A fork in the road - part 1
- amyhluu
- Jan 18, 2024
- 3 min read
Much of this year has been coloured by conversations about broken things. That distal radius fracture. The neck of femur fracture. That tibial plateau fracture. Okay, I’ll stop listing components of my day job now. But the conversations about broken things have not been limited to bony anatomy. I’ve thought a lot about training pathways in medicine this past year and listened and learned from many of the people around me. The funny thing that happens when you shut up and listen for long enough is that you actually hear the in between of what people are really trying to tell you – the disquiet that doesn’t sit quite right about the way certain things are in surgical training or the sheer tiredness that coats the aftermath of being oncall. Yet, we all somehow live through this.
When a patient comes into hospital with a fracture, we question why this has occurred – the mechanism. We then give ourselves a big pat on the back because we’ve done the good doctoring thing and understood the patient’s story. We feel all warm and fuzzy inside and then spend a great deal of time figuring out when to break out the power tools that the powers that be somehow agreed to bestow upon a bunch of children with medical degrees. We buy into the conceit of cure. I think that part of the lure of surgical training is the promise that you can learn the skills, the tricks and tools of the trade, to fix something. To fix some broken thing that would have otherwise remained broken had you not intervened.
The question I’ve been asked a lot this year is “do you really want to do this?” When conceptualising a medical career, I think ‘want’ comes into it – but only in so far that it nudges towards the general direction and shapes the outline of things to come. Now this is where we come into the great act-of-faith stuff that you may not have even realised existed, had it not nudged you down that particular fork in the road. Maybe the leap is liking the idea of something enough that we invest enough of ourselves into figuring out if this thing, is actually the thing we want. Funnily enough, it takes time to become good at something. It takes time and a load of effort to become competent at something. So ‘want’ may drive initial motivation but I believe there are other things that sustain you when on a particular pathway.
The anticipation of an end goal (not necessarily the fulfilment of it) is what gets us to initially take action. Unfortunately, the anticipation of an experience can often feel better than the actual attainment of it. Plus, the end goal post moves all the time. This is why I think the whole concept of ‘I will be happy when I achieve x/y/z’ belongs in the same loony bin as trying to put Ikea furniture together with power tools.
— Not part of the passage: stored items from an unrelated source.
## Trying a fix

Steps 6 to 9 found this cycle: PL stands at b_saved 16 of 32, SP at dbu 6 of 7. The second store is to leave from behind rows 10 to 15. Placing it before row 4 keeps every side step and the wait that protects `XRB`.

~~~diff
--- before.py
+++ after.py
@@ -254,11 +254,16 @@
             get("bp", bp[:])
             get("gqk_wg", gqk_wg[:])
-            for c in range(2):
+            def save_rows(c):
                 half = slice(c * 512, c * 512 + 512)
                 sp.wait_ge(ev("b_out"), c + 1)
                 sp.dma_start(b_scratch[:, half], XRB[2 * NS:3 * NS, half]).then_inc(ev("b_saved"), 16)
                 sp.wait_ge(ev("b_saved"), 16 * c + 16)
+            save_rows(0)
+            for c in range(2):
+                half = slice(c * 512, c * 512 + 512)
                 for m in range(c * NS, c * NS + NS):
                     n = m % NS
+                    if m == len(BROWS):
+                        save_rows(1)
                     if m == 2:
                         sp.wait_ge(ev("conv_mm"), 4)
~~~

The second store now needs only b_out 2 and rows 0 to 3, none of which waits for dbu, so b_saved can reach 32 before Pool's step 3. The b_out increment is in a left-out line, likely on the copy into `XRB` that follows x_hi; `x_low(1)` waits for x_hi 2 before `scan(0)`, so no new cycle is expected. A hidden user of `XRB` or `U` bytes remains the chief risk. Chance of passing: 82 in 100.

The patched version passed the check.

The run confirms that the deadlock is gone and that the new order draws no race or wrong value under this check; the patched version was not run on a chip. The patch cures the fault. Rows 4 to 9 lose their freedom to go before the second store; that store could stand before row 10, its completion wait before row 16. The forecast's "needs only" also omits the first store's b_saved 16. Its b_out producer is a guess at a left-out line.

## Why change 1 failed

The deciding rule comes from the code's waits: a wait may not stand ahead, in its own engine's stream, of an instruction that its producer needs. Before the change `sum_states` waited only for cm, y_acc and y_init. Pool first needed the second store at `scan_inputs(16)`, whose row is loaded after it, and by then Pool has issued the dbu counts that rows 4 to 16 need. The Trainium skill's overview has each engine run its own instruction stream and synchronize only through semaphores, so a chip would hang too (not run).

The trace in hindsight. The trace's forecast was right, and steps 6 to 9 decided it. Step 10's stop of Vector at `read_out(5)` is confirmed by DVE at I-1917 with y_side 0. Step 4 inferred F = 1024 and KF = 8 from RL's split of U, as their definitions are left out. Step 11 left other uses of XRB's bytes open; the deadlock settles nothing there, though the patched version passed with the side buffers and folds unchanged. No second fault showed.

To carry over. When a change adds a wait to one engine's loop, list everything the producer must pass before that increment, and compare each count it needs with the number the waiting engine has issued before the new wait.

Having lived amongst the surgeons this year, it almost rests as a particular type of identity. What most people don’t truly recognise is the special type of loneliness that comes from both the aspiration to this life and actually living out this type of life. The arduous ‘hustle’ is glorified but no-one really pays that much heed to the story of the young dad who missed out his daughter growing up and is now somehow now in primary school. Or the young registrar in her 30s who desperately wants a family but has spent too many late nights holding vigil at a hospital that considers her only yet another cog in the systemic wheelhouse. But it’s not even these big picture stories that fill up the whole canvas. The canvas is made up of the bits and pieces that can slowly wear away at even the most hardened veneer. It’s the late night phone calls that might only happen once or twice, or that might happen every hour on the hour. It’s the quiet in your car on yet another drive back to work in the dead of night. And then the showing up to work the next morning like we’re inhuman against sleep deprivation. It’s the entirely unreasonable expectations and standards we hold ourselves to.
So perhaps the dream looks a little different than you initially thought. So why do this and what makes it all worth it?
Part 2 coming....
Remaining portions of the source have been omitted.